Trying to format a draft for publication as an e-book can make you reach for the aspirin.
Since the introduction of Amazon’s Kindle and Apple’s iPad, e-book sales have grown rapidly. This year Amazon, Barnes and Noble, and Kobo expect e-books to provide up to half their revenue in the United States and Canada.
Popular Reading Devices
Popular devices for reading e-books include the Kindle, iPad, Nook by Barnes and Noble, Kobo’s eReader, and the Sony Reader. Software applications for reading e-books on other devices include WordPlayer for the Android, iBooks for iPhones (and Macs later this year), Playbook for Blackberry, and plug-ins for most web browsers.
These devices and applications allow the reader to choose fonts and sizes, portrait or landscape orientation, and background colors and styles. So, the way the final draft appears on the writer’s computer will be nothing like it will look in the various devices and e-reading applications.
eBook Format Management
Computer software like Calibre (free at calibre-ebook.com) can manage e-book collections and export e-books to approximate the most popular formats: .azw for the Kindle, .epub for most other e-readers, and .pdf for a static view of the text. Calibre cannot export to Apple’s proprietary .ibooks format. Popular software for writers and word processors provide ways to export text in .epub and other formats. Scrivener, WriteWay Pro, NewNovelist, Storyist, Microsoft Word, and Apple Pages can all create .epub files.

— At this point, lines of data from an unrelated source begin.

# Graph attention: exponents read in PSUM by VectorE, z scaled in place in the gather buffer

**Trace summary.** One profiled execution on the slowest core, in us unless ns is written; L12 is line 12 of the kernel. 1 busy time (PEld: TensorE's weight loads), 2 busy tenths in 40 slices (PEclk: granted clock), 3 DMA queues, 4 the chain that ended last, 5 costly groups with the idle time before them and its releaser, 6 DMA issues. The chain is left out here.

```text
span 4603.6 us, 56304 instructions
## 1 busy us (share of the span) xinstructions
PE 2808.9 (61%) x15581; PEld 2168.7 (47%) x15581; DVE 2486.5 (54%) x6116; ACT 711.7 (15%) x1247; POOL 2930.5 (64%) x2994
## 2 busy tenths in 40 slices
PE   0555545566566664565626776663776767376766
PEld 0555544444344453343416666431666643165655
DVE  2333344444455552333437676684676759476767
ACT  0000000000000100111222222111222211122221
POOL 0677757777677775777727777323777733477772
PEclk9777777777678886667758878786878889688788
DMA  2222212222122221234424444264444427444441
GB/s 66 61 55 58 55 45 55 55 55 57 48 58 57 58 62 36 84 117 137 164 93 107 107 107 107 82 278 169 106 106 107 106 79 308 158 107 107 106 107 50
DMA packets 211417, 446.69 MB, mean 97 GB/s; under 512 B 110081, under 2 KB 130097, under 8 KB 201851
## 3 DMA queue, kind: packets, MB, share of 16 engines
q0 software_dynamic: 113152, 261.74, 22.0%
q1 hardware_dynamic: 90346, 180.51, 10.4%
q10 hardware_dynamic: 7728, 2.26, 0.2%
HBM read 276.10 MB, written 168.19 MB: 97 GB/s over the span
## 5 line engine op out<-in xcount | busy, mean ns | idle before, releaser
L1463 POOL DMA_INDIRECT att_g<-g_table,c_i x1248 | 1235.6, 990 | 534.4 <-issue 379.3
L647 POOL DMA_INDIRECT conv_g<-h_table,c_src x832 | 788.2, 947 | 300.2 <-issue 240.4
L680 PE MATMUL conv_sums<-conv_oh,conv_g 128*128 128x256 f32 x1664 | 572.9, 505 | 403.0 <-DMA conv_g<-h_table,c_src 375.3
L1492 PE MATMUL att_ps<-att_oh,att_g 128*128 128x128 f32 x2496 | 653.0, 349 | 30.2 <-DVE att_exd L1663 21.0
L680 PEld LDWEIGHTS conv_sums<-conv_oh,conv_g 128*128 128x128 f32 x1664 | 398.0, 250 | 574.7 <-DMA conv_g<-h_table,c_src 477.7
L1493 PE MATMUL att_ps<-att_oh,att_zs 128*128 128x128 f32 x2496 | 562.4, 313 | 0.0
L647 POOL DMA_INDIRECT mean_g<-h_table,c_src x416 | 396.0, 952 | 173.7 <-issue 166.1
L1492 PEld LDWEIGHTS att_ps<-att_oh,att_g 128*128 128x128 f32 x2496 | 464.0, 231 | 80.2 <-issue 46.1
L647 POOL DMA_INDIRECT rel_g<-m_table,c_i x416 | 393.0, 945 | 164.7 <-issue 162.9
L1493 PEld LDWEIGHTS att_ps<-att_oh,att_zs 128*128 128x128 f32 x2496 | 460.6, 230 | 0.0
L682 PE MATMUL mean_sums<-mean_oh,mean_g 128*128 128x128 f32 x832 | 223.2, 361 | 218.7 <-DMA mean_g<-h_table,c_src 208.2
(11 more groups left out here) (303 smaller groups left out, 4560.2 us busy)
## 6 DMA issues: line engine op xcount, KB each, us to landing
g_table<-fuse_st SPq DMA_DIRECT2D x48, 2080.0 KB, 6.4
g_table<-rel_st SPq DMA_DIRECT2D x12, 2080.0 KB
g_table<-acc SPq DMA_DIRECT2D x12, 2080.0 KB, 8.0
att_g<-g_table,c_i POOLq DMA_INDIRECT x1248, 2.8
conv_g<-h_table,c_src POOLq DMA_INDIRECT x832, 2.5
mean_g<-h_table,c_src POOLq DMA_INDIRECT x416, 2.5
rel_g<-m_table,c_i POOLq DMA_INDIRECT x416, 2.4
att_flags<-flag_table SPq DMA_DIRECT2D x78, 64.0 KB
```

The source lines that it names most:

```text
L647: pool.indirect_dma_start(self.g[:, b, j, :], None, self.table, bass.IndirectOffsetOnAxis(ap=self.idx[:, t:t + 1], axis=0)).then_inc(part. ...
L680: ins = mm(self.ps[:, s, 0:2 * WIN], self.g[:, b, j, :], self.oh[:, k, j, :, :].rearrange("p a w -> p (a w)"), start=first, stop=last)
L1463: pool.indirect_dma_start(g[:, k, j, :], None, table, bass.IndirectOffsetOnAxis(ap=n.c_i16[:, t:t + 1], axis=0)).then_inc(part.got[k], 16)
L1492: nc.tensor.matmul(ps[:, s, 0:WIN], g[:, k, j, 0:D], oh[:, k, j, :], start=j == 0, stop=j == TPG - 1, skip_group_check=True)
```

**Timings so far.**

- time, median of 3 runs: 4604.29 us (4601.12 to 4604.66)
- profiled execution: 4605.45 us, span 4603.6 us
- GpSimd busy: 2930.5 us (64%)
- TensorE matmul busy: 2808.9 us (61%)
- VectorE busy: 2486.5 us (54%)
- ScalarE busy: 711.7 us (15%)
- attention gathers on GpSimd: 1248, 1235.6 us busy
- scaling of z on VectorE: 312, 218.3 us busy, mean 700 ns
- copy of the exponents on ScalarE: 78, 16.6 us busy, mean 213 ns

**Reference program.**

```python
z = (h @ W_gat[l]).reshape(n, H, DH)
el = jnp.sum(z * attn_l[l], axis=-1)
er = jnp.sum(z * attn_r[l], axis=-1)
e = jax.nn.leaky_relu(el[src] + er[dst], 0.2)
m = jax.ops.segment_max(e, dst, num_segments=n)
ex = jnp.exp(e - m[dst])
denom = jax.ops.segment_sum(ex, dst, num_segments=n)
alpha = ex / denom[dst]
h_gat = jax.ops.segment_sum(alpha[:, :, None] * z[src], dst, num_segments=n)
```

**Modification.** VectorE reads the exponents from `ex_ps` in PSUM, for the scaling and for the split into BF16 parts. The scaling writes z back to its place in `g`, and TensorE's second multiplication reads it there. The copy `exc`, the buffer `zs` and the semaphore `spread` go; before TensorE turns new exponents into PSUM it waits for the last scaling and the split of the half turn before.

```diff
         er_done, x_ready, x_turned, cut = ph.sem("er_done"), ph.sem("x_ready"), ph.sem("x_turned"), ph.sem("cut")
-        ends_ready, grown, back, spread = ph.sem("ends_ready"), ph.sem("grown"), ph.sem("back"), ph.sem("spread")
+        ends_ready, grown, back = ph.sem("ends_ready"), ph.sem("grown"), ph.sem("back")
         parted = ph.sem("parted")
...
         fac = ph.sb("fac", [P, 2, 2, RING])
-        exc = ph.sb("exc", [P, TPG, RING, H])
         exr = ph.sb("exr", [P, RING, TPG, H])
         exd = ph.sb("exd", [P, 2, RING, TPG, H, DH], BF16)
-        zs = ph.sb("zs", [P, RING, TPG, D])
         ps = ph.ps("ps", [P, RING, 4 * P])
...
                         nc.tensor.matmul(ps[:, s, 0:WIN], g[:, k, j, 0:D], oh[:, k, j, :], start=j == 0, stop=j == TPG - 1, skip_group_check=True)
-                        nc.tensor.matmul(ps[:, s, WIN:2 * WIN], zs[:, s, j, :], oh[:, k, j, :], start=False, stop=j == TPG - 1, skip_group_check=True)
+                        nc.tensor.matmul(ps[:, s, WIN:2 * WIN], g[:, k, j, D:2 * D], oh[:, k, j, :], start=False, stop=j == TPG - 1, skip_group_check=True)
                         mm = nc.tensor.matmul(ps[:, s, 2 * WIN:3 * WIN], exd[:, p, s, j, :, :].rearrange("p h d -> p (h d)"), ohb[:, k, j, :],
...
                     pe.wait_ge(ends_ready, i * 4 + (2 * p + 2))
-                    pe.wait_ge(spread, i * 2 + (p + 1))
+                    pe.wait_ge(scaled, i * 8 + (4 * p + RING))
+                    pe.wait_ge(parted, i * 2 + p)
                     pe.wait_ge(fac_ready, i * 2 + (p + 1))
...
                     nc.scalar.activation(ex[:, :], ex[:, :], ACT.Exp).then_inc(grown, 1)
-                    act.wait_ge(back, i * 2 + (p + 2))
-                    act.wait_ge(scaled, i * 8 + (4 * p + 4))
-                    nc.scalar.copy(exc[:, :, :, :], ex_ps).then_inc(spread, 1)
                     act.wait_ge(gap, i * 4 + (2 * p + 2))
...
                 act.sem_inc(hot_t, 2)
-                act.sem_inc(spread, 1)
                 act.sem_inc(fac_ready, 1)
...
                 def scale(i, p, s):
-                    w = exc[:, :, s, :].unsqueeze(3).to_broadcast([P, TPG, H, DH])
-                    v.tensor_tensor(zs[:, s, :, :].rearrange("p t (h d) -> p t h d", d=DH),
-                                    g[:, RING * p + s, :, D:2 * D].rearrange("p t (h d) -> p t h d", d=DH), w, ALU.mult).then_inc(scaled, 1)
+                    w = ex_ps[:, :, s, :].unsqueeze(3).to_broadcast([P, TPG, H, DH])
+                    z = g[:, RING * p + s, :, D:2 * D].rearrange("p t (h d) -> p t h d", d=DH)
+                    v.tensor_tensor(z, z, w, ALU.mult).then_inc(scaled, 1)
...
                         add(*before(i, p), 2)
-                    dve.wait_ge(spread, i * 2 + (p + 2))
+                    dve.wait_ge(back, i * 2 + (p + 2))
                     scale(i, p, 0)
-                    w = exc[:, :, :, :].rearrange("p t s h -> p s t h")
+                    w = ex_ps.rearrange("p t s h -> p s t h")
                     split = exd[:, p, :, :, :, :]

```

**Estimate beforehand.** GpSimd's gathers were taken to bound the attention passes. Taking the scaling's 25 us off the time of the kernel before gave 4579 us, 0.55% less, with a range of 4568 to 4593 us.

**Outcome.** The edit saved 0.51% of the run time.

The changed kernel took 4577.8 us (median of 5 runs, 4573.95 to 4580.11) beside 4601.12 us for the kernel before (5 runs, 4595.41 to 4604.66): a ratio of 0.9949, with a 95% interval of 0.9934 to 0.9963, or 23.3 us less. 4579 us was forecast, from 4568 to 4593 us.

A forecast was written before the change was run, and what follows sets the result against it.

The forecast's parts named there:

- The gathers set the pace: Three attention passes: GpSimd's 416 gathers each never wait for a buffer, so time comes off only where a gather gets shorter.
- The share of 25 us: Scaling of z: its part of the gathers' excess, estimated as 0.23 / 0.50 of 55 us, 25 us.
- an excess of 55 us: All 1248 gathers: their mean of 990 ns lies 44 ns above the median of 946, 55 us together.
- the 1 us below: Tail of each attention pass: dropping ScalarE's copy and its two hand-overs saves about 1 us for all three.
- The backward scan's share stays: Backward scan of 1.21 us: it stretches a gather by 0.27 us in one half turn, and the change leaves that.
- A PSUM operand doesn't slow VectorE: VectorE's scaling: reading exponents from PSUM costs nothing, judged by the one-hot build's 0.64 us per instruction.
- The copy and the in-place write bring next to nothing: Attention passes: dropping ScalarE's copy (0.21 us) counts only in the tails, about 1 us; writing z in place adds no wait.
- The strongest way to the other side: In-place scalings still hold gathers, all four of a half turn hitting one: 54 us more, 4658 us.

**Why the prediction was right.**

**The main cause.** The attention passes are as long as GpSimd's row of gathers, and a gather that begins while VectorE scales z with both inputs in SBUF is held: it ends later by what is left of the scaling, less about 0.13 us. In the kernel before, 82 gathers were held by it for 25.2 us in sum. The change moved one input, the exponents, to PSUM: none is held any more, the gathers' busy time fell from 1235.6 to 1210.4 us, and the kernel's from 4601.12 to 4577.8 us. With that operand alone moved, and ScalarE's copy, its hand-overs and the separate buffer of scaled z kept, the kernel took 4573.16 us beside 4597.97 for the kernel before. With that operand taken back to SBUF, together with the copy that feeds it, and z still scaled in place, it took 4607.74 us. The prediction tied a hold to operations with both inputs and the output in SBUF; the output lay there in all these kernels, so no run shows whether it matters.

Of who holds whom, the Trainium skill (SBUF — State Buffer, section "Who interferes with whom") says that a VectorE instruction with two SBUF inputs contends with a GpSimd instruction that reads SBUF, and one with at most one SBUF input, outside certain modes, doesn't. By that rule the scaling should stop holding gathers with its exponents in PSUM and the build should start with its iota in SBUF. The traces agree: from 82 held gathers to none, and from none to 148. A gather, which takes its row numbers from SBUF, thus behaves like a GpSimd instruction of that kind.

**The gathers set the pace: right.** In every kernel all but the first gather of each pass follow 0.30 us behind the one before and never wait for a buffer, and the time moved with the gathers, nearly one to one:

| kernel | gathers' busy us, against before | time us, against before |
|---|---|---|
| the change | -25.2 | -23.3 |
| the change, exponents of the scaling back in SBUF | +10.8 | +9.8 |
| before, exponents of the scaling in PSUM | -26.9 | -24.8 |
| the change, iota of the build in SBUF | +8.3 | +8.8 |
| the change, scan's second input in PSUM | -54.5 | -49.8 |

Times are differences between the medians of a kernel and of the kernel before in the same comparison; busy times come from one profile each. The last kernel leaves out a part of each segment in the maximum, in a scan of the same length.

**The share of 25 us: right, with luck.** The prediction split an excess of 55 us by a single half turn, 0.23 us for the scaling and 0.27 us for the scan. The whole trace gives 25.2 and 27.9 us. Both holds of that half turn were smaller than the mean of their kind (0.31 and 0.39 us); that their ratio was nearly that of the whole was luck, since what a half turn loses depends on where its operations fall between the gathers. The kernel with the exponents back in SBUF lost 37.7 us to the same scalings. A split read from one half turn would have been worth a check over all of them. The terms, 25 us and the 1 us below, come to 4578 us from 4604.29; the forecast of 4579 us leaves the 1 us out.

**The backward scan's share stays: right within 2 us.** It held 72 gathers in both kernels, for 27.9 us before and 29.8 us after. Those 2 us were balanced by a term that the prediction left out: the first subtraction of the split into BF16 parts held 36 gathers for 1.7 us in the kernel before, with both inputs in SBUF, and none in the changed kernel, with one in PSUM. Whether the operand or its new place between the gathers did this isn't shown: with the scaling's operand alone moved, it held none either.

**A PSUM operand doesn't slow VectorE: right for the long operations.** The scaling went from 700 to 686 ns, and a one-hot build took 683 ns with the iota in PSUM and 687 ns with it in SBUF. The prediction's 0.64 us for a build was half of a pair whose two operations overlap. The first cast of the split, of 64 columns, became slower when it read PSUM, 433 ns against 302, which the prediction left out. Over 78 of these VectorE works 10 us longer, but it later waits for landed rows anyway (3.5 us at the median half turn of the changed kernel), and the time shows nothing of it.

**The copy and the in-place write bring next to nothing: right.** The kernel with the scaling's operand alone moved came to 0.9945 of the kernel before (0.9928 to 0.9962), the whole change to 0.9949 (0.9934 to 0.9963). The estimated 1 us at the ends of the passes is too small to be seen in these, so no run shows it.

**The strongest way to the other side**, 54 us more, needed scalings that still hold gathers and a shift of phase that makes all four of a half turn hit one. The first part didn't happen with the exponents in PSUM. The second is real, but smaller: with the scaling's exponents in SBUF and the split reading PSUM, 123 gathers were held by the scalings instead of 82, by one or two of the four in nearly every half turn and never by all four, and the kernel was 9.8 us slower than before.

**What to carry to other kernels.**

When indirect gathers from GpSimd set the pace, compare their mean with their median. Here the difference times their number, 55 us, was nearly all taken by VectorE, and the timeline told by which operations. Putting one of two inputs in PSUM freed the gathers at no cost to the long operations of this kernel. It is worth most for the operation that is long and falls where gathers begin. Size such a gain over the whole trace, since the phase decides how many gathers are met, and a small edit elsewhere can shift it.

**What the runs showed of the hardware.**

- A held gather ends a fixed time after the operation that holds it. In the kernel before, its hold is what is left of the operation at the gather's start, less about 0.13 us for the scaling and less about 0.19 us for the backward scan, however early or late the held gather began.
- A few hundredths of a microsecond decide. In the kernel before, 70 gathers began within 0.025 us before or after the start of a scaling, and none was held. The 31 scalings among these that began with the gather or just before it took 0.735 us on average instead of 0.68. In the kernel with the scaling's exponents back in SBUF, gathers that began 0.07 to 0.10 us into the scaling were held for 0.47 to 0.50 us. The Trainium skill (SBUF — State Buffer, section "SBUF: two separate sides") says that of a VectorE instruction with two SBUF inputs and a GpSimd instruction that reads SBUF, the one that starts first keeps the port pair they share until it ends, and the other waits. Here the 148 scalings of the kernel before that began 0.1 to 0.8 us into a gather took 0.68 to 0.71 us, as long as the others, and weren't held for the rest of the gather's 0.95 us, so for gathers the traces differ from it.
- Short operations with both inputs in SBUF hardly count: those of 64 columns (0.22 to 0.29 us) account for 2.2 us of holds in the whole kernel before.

However, opening these .epub files to read in devices and applications can reveal problems. Each device or application can display different formatting errors (centering, spacing, indentation, word-wrap).
Correcting Display Issues
To avoid such display errors, writers currently have only three choices:
1. Repeatedly edit the text and export it to .epub format until it looks right in the most popular e-readers and applications. Many writers have done this with success.
2. Use one of the professional e-book publishing services like Amazon, Apple iBooks, Barnes and Noble, Lulu, or Smashwords. Each has its own submission requirements to ensure correct formatting and offers a variety of publicity programs and channels of distribution.
3. Create the text within an application designed exclusively for producing .epub format documents. Currently only one such application is available: Playwrite (by Wundr, 30-day free trial). This may become an effective option in the future.
Playwrite, available only for the Mac, has templates for the parts and sections required in published e-books. It allows the writer to select font and style, to include tables, media, tip boxes, and more, and offers immediate preview and publishing by Wundr. Playwrite tries to give the writer what-you-see-is-what-you-get ease in creating an e-book. In my tests the exported .epub file may look fine on one e-reader but can have formatting errors on others. Playwrite is worth watching, but it has yet to live up to its potential.